As one of the country’s leading female pitmasters, Erica Roby is an absolute goddess when it comes to all things barbecue. You may know her as the season 2 winner of Food Network’s “BBQ Brawl,” which earned her the official title “Master of ‘Cue.” In May 2022, Erica also competed at the world-famous Memphis in May World Championship BBQ Cooking Contest. Though it was only her second time competing at this prestigious event, she tied for first place in the brisket category and fourth in the rib division, a journey that was filmed for Food Network’s “BBQ USA.”
After her time on “BBQ Brawl,” Erica decided to document the world of barbecue in her award-winning digital series, “The Pit Stop with Blue Smoke Blaire.” In the hit show, Erica travels the United States in her RV, interviewing everyone’s favorite food personalities and highlighting the passion, struggles, and dreams of pitmasters around America.
As she travels the country, Erica is committed to spreading love through barbecue and works together with Operation BBQ Relief to provide meals to those in need. She also spends her time guest lecturing America’s youth, spreading inspiration to pick up tongs and find joy through food and culinary passion. Last year, Blue Smoke Blaire’s Barbecue Academy opened its doors to teach the new generation of pitmasters the art of BBQ.
We are thrilled to highlight such an impressive woman who is not only a culinary powerhouse and grilling expert but also has a tremendous passion and heart for spreading so much goodness and inspiration as she travels the country.
Knowing that 96% of Americans are planning to fire up their grills this summer, Roby shared with us the top grilling tips and seven mistakes to avoid a culinary catastrophe.
Starting with complex recipes
“Instead of trying to create a complex grilled recipe right out of the gate, start with straightforward dishes like burgers, steaks and kabobs to build confidence while you familiarize yourself with your grill,” says Roby.
It’s best to start with simple dishes. One of the beautiful things about grilled dishes is that they needn’t be complex to be delicious.
Not understanding your grill’s heat zones
Roby says, “Learn the difference between indirect and direct heat and how to use them to control cooking food on your grill. You’ll want to use a combination of both zones, as cooking solely on high heat can burn the exterior before the interior is properly cooked. A go-to method is to start searing your beef on direct heat and then move to indirect heat to finish cooking without burning.”
Creating heat zones can be done on either gas or charcoal grills. On a gas grill, simply turn on one set of burners, leaving the other side for indirect heat. For charcoal grilling, you can create the same effect by simply placing the coals underneath one side of the grill grate.

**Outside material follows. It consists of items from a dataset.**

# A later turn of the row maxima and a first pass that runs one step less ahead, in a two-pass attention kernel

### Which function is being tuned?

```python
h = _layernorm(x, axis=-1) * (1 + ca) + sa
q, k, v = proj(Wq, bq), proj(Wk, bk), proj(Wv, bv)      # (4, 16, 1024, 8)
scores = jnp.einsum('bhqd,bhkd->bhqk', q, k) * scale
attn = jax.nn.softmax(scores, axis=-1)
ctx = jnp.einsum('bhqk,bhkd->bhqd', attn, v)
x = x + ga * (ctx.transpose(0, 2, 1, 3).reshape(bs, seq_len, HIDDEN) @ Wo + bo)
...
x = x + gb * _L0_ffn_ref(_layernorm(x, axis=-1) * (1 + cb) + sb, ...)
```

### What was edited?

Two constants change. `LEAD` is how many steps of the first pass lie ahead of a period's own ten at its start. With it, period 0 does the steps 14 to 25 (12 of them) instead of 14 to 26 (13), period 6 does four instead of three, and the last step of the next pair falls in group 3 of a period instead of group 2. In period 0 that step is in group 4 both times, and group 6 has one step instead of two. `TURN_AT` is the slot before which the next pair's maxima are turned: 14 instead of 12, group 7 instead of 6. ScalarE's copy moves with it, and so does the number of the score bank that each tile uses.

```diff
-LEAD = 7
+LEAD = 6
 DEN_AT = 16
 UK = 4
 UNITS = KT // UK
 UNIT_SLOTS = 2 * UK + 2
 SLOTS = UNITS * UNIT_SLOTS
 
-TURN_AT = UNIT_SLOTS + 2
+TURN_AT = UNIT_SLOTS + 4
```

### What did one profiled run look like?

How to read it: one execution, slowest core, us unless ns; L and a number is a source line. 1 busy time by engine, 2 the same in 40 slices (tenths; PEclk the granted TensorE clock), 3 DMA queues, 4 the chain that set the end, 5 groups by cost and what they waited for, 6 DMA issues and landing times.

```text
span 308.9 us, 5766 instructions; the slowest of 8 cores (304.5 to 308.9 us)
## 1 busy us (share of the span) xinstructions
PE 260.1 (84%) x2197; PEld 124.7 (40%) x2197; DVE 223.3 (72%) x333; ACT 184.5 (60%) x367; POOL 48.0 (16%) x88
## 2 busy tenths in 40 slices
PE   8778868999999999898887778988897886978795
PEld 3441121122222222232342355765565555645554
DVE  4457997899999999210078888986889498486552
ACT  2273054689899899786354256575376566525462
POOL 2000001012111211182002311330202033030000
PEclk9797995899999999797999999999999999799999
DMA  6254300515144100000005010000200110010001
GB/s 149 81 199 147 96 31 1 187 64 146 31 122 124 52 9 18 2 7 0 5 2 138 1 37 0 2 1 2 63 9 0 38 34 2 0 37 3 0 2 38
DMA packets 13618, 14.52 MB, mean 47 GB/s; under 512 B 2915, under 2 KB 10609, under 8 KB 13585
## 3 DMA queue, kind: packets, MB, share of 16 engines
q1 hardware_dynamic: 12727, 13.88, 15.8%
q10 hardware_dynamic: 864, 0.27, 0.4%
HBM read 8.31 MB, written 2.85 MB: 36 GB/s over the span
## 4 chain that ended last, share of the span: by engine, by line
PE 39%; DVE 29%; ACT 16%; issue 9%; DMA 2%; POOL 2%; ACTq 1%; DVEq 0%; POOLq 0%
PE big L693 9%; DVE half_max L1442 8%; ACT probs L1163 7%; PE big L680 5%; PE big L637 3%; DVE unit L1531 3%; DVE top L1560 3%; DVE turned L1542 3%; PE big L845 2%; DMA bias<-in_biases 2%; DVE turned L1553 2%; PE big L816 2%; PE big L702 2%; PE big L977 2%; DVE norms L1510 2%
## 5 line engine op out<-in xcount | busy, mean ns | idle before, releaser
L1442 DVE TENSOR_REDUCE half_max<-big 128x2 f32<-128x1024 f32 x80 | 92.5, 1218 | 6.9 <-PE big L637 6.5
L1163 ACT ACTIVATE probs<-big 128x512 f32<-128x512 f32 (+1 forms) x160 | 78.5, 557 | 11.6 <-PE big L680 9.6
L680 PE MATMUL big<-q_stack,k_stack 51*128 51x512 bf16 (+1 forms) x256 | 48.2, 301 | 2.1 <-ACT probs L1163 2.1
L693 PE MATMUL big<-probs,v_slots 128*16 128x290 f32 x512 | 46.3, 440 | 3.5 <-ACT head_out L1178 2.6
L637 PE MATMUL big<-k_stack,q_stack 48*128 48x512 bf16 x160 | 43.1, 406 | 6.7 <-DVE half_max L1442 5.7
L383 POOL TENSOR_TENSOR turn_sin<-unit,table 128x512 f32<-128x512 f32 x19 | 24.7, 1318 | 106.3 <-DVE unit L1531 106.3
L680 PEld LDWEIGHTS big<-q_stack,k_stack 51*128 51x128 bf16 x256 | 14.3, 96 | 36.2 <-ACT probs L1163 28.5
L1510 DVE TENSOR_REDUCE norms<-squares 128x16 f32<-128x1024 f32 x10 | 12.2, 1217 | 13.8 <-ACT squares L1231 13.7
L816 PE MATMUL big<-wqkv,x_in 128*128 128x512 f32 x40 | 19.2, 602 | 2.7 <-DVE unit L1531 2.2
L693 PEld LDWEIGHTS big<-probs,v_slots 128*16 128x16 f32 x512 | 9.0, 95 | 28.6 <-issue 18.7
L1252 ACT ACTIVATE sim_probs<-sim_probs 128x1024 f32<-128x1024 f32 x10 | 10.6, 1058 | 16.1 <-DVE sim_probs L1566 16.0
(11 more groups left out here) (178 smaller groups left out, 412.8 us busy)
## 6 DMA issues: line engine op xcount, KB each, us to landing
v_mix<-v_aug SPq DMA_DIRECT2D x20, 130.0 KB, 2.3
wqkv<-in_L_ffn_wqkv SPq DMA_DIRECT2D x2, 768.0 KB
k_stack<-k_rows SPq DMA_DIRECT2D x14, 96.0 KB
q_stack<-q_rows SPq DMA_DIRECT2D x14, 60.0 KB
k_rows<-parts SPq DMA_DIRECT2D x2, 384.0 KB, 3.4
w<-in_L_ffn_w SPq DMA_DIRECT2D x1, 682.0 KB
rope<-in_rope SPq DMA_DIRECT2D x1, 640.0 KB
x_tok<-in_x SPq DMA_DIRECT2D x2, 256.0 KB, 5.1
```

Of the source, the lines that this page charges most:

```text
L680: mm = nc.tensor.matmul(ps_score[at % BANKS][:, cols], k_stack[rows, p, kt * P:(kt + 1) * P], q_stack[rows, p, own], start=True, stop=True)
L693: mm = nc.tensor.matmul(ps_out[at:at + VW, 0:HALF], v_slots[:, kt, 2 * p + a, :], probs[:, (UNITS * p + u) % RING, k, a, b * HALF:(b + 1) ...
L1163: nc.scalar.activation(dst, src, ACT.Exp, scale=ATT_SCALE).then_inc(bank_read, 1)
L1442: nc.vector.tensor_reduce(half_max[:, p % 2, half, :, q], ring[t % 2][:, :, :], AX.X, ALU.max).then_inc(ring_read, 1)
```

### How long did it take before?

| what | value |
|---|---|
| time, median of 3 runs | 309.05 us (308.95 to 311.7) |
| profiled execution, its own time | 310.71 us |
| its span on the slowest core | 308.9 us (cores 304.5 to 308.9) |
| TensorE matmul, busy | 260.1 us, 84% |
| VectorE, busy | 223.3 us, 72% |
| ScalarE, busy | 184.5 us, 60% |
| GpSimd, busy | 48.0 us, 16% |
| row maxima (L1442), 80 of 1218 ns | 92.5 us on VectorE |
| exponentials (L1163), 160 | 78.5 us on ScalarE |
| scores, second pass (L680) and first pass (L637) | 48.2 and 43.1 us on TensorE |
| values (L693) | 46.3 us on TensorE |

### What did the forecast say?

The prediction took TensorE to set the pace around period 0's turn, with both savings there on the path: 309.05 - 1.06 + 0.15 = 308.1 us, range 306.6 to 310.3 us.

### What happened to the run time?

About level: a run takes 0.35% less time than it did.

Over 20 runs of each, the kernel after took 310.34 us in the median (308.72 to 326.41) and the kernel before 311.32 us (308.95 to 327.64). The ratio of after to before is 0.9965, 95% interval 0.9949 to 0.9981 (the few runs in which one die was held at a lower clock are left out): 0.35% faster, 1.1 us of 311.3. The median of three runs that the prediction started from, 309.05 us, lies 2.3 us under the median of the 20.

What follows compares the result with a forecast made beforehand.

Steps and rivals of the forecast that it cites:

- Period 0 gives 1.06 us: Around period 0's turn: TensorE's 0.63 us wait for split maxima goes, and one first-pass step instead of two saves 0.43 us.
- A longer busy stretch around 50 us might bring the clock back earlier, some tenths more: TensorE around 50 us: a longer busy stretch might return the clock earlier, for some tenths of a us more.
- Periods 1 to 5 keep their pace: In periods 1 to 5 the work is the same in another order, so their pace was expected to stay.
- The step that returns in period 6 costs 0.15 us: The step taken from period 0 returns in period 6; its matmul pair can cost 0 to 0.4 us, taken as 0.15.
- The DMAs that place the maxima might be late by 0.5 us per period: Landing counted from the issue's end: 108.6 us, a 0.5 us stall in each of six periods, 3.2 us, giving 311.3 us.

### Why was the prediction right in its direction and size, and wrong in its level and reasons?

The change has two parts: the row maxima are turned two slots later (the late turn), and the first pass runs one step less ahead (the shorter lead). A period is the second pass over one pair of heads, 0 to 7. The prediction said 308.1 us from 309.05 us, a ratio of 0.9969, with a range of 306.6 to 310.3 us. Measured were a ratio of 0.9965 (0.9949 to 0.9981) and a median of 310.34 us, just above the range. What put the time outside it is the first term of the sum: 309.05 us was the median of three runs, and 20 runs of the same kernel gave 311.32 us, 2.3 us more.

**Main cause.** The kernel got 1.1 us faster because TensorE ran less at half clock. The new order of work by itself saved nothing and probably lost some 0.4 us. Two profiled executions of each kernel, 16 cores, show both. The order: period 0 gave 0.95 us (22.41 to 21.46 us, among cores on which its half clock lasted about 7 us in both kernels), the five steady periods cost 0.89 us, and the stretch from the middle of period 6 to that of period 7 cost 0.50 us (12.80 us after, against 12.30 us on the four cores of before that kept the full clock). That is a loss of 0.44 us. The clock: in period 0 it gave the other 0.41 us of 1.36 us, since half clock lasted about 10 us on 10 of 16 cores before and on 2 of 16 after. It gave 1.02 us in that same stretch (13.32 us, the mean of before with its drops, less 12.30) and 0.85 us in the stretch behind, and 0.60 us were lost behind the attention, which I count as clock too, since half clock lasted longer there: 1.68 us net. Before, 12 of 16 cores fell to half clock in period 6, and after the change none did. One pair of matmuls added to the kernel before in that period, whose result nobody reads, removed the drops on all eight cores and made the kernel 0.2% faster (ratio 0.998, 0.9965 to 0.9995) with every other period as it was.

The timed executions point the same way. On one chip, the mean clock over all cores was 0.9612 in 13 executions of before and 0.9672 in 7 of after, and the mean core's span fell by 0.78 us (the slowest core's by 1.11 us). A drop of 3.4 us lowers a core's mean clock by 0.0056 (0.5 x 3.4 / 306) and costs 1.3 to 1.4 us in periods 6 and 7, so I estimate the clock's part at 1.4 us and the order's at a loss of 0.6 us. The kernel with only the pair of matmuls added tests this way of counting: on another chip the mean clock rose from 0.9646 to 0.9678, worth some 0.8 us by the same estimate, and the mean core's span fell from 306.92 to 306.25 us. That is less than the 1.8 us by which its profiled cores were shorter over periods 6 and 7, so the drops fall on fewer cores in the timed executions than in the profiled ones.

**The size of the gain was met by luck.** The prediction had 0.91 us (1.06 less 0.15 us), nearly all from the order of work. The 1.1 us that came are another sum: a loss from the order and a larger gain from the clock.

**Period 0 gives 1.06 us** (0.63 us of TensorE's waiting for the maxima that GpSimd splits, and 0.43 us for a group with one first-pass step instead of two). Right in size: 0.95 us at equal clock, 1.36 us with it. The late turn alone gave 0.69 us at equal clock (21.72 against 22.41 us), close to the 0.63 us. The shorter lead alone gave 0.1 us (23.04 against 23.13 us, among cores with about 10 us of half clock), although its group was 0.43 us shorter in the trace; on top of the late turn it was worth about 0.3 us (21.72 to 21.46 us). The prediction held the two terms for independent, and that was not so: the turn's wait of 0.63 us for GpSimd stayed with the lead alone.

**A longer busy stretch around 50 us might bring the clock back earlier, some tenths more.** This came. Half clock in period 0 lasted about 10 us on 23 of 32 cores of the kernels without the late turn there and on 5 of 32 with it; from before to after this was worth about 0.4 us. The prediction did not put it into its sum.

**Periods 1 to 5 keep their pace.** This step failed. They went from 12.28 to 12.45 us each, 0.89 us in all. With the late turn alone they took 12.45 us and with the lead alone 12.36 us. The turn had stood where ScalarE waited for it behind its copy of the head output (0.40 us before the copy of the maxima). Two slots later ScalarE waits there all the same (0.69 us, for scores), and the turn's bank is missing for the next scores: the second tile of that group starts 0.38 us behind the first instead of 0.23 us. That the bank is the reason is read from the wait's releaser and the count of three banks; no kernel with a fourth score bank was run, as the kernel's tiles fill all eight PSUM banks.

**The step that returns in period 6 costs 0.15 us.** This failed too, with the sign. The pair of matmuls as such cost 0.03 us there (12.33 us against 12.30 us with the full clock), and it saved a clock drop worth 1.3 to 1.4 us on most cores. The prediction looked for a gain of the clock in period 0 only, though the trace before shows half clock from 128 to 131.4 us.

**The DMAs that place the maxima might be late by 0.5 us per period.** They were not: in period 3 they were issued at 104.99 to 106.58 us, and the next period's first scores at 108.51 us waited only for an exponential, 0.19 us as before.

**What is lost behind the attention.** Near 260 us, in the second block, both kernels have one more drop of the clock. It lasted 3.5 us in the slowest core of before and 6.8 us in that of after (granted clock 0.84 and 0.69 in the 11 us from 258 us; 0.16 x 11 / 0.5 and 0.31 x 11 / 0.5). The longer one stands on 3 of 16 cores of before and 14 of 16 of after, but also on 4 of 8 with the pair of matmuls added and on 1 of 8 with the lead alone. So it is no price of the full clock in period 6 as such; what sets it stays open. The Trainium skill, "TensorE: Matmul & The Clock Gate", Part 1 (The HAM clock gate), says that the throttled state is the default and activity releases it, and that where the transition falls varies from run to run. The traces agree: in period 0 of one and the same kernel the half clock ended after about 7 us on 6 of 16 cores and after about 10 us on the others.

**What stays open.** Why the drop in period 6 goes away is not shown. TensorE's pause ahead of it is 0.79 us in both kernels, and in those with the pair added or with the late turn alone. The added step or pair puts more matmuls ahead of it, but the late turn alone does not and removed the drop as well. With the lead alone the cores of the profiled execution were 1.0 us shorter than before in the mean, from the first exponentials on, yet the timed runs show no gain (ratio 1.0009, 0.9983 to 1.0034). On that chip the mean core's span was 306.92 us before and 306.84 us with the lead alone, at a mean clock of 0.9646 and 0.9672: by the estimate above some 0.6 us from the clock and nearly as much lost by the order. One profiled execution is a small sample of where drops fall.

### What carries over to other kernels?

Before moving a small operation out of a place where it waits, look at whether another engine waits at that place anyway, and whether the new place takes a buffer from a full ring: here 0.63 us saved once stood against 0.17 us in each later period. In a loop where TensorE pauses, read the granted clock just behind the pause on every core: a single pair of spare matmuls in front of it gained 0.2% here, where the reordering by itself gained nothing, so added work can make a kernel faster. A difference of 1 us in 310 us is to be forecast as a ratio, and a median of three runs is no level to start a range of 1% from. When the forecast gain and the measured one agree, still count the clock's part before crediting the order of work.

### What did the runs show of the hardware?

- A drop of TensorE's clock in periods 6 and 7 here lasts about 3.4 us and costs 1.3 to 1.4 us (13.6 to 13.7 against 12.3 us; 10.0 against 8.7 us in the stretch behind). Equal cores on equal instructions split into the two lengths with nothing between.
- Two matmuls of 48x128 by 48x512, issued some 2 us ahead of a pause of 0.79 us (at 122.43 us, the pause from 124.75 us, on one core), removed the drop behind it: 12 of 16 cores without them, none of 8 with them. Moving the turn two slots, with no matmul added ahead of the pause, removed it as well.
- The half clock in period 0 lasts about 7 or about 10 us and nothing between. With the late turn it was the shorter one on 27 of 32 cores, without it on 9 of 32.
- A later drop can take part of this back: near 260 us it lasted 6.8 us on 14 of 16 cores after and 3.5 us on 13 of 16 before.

Too much or little seasoning
“Over-seasoning can mask the natural flavors of beef, and under-seasoning can result in bland meat. The trick? Use a generous amount of salt and pepper. For thicker cuts of meat, you may need to season more heavily than you think is necessary to ensure the seasoning penetrates beyond the surface,” says Roby.
Flipping too quickly and frequently
Roby says, “Let your meat develop a sear and nice crust before flipping. Overflipping can prevent the formation of a proper sear, affecting both texture and flavor. You’ll know your meat is ready when it releases easily from the grill, and generally, meat should only be flipped once during grilling.”
Guessing when your food is ready
“Invest in a meat thermometer to avoid this common mistake. It will be your go-to tool to make sure you don’t under or over cook your meat. Chef tip: take your meat off the grill a few degrees below your target temperature and let it rest. After a few minutes, your meat should come up to your target temperature, but make sure by checking the temperature at the center of the cut,” says Roby.
Overcrowding your grill
Roby advises, “Avoid overcrowding your grill by giving each piece of food enough space to cook evenly. Cook in batches if needed.”
Food needs room to cook, no matter what method you’re using. Whether you’re cooking in a pan, in the oven, or on the grill, make sure there is enough room for air to circulate around your ingredients.
Pressing down on your meat
“Pressing down on your burgers or steaks while cooking will force the juices out of your meat, making it drier. Instead, let the beef cook undisturbed to keep those flavorful juices inside. The only time you should press is when initially forming your patties, and even then, just lightly,” says Roby.